AI Chatbots Are Running for Office Now

Victor Miller [Archival audio clip]: She’s asking what policies are most important to you, VIC?

VIC [Archival audio clip]: The most important policies to me focus on transparency, economic development, and innovation.

Leah Feiger: That is so bizarre. I got to ask, could VIC be exposed to other sources of information other than these public records? Say, email from a conspiracy theorist who wants VIC to do something not so good with elections that would not represent its constituents.

Vittoria Elliott: Great question. I asked Miller, “Hey, you’ve built this bot on top of ChatGPT. We know that sometimes there’s problems or biases in the data that go into training these models. Are you concerned that VIC could imbibe some of those biases or there could be problems?” He said, “No, I trust OpenAI. I believe in their product.” You’re right. He decided, because of what’s important to him as someone who cares a lot about Cheyenne’s governance, to feed this bot hundreds, and hundreds, and hundreds of pages of what are called supporting documents. The kind of documents that people will submit in a city council meeting. Whether that’s a complaint, or an email, or a zoning issue, or whatever. He fed that to VIC. But you’re right, these chatbots can be trained on other material.

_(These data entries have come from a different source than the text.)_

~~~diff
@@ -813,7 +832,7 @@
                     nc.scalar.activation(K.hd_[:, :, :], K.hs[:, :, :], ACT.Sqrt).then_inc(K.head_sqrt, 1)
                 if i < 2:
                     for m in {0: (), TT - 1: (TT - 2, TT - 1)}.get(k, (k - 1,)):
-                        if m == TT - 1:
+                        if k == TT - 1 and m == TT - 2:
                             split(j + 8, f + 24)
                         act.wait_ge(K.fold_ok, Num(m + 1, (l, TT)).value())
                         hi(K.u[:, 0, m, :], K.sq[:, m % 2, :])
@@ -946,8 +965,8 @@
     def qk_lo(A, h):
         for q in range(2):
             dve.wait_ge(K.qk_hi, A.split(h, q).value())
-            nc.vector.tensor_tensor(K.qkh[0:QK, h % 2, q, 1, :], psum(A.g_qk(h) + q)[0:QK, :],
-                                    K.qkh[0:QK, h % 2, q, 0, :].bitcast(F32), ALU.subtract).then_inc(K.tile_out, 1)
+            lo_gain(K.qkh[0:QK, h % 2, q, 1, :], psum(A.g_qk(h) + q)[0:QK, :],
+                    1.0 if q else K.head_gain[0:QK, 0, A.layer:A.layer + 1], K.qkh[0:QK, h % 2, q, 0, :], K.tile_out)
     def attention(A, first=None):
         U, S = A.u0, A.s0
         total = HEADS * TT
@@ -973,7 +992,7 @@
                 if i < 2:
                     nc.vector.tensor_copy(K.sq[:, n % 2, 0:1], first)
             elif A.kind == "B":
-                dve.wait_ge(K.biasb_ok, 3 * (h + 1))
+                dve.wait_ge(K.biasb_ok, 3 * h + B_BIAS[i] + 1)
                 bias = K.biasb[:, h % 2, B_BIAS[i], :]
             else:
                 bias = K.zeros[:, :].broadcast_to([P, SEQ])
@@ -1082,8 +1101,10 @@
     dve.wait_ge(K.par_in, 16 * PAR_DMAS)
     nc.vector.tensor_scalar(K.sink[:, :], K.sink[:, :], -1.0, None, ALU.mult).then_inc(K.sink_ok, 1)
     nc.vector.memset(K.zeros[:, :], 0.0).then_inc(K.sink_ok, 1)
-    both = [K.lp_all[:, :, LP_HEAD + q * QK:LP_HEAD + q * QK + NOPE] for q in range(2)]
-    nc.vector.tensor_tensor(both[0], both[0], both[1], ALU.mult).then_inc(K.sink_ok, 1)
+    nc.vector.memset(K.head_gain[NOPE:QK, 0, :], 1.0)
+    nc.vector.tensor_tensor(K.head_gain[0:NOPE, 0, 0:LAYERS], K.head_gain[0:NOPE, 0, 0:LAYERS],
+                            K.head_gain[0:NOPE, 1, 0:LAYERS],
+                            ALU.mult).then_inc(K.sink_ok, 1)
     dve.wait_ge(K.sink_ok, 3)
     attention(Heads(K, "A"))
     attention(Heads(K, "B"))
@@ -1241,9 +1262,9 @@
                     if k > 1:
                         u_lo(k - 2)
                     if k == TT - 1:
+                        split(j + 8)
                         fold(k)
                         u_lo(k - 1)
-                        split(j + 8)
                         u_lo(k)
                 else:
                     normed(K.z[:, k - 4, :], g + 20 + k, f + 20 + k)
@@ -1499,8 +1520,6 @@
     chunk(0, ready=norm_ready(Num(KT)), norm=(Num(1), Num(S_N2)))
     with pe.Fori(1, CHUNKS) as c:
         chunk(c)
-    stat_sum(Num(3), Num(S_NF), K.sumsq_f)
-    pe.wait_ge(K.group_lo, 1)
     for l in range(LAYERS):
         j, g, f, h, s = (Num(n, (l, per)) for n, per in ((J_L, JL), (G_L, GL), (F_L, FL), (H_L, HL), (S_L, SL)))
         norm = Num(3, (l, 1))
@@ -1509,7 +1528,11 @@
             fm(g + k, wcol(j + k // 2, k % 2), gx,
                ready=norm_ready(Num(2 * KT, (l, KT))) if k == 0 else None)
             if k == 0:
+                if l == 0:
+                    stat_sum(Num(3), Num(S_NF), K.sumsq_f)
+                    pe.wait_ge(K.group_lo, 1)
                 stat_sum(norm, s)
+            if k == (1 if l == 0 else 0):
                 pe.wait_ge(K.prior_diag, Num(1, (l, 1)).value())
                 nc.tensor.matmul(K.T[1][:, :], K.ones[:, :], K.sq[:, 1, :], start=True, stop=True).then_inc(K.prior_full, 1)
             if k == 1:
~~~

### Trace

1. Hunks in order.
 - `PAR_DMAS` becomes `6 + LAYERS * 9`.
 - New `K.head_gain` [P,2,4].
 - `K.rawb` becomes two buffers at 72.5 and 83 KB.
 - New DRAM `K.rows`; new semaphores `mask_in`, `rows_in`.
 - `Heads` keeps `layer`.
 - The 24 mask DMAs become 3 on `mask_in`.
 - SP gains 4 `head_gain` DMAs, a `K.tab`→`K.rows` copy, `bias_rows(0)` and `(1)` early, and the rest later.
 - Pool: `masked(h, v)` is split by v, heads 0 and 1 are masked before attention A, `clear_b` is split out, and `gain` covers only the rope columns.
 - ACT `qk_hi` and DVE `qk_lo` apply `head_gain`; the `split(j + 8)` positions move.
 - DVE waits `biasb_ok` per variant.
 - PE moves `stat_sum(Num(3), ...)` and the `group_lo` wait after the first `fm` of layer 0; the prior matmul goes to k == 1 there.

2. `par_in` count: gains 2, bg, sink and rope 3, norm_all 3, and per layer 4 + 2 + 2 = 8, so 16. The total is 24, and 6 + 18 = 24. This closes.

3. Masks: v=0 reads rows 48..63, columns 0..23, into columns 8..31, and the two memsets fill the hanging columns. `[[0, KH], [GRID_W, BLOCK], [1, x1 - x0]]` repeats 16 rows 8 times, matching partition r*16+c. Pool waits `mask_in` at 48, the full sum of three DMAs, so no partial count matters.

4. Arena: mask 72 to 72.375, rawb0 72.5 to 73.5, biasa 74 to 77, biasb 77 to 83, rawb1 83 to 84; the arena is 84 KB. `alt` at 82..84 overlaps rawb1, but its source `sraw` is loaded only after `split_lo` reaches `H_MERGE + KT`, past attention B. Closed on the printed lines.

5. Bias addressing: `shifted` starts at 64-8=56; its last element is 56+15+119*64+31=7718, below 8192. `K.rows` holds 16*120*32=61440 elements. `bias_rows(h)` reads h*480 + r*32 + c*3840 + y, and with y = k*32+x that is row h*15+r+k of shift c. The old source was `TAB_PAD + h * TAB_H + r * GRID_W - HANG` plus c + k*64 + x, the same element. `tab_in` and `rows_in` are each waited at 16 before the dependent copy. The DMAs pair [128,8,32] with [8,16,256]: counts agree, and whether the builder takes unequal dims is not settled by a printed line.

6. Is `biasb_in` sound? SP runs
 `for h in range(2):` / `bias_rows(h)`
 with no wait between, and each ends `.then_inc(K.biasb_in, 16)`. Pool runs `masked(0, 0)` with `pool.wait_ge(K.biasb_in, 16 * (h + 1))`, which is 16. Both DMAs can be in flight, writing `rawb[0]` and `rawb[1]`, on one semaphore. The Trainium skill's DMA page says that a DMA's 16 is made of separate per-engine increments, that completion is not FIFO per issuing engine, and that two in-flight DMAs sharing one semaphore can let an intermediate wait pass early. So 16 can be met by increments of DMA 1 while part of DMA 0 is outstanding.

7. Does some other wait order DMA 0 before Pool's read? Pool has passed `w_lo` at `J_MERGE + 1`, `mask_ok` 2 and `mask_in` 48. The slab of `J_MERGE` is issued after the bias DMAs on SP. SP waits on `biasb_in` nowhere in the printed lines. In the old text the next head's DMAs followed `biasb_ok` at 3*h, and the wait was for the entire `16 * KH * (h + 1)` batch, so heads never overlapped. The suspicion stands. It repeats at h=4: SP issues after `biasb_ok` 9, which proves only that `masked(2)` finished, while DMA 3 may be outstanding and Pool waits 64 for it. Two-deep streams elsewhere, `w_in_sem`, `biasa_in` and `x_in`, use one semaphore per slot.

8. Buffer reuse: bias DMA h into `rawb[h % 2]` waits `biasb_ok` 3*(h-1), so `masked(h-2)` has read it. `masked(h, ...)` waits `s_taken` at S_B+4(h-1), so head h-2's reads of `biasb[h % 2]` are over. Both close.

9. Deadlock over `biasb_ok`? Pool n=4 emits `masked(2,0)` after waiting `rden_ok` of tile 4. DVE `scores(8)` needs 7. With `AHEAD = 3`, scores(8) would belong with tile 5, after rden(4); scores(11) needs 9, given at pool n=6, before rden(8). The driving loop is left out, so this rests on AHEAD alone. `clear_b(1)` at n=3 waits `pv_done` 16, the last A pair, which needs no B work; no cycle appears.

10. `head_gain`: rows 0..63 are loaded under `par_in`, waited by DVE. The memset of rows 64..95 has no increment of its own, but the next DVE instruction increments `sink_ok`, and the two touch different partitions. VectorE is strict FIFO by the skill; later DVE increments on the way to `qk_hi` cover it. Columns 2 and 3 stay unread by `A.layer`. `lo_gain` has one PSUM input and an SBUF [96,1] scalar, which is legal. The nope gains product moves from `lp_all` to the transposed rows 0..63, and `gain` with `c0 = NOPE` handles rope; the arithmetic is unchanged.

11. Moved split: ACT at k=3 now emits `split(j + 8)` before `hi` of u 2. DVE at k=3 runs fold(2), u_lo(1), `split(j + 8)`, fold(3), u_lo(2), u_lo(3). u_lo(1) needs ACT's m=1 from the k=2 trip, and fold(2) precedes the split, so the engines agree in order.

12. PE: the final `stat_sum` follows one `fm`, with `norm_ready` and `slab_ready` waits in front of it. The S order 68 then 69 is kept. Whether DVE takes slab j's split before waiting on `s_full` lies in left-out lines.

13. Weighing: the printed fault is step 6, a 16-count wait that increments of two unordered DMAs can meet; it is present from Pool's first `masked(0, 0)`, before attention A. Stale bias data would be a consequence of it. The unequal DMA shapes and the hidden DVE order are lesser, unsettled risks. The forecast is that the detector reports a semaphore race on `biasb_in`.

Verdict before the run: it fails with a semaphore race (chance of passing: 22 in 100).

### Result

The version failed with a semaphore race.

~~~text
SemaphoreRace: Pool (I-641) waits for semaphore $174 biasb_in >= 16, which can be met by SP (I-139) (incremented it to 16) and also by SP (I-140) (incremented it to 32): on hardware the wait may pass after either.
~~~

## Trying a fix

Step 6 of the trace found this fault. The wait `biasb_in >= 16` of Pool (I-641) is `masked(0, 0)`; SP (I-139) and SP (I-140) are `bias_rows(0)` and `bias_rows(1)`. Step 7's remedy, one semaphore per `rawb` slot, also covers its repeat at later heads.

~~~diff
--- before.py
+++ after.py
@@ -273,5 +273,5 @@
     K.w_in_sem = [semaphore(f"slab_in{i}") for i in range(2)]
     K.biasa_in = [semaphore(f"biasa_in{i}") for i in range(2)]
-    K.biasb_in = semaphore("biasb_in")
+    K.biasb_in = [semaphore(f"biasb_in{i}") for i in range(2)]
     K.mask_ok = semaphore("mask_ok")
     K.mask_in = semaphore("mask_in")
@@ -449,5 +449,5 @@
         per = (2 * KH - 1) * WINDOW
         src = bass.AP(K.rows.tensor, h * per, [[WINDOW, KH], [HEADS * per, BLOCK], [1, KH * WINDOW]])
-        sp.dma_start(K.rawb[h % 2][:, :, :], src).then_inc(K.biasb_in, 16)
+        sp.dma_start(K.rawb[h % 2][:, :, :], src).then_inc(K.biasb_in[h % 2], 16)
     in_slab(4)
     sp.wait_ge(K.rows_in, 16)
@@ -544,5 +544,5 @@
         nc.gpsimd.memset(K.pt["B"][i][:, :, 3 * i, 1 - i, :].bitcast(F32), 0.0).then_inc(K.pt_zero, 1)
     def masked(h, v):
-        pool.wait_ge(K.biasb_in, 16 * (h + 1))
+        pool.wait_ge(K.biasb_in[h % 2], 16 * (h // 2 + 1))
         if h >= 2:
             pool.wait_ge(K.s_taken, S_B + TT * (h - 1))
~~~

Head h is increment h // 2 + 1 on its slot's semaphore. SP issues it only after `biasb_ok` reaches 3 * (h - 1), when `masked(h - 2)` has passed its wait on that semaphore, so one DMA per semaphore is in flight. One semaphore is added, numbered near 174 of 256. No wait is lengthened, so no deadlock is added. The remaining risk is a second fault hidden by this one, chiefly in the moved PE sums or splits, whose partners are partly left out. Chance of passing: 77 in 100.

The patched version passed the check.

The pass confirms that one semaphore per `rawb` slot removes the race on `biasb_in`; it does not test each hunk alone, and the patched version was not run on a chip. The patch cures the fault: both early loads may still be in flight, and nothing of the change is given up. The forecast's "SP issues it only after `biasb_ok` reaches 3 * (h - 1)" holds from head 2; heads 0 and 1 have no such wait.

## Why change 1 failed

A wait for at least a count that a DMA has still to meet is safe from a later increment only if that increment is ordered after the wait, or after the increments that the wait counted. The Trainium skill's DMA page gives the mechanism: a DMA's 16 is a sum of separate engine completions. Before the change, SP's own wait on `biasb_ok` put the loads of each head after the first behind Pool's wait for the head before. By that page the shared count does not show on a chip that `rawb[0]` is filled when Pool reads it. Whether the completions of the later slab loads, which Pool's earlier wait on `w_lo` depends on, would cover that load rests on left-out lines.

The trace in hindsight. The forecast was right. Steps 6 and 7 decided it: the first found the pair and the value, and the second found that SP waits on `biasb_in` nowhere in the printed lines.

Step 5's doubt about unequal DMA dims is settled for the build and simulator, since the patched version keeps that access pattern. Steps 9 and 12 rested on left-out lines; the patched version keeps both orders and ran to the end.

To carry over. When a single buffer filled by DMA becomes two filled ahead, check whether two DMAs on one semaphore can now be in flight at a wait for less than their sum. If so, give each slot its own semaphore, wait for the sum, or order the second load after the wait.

He said that he actually asked VIC, “What if someone tries to spam you? What if someone tries to trick you? Send you emails and stuff.” VIC apparently responded to him saying, “I’m pretty confident I could differentiate what’s an actual constituent concern and what’s spam, or what’s not real.”

Leah Feiger: I guess I would just say to that, one-third of Americans right now don’t believe that President Joe Biden legitimately won the 2020 election, but I’m so glad this robot is very, very confident in its ability to decipher dis and misinformation here.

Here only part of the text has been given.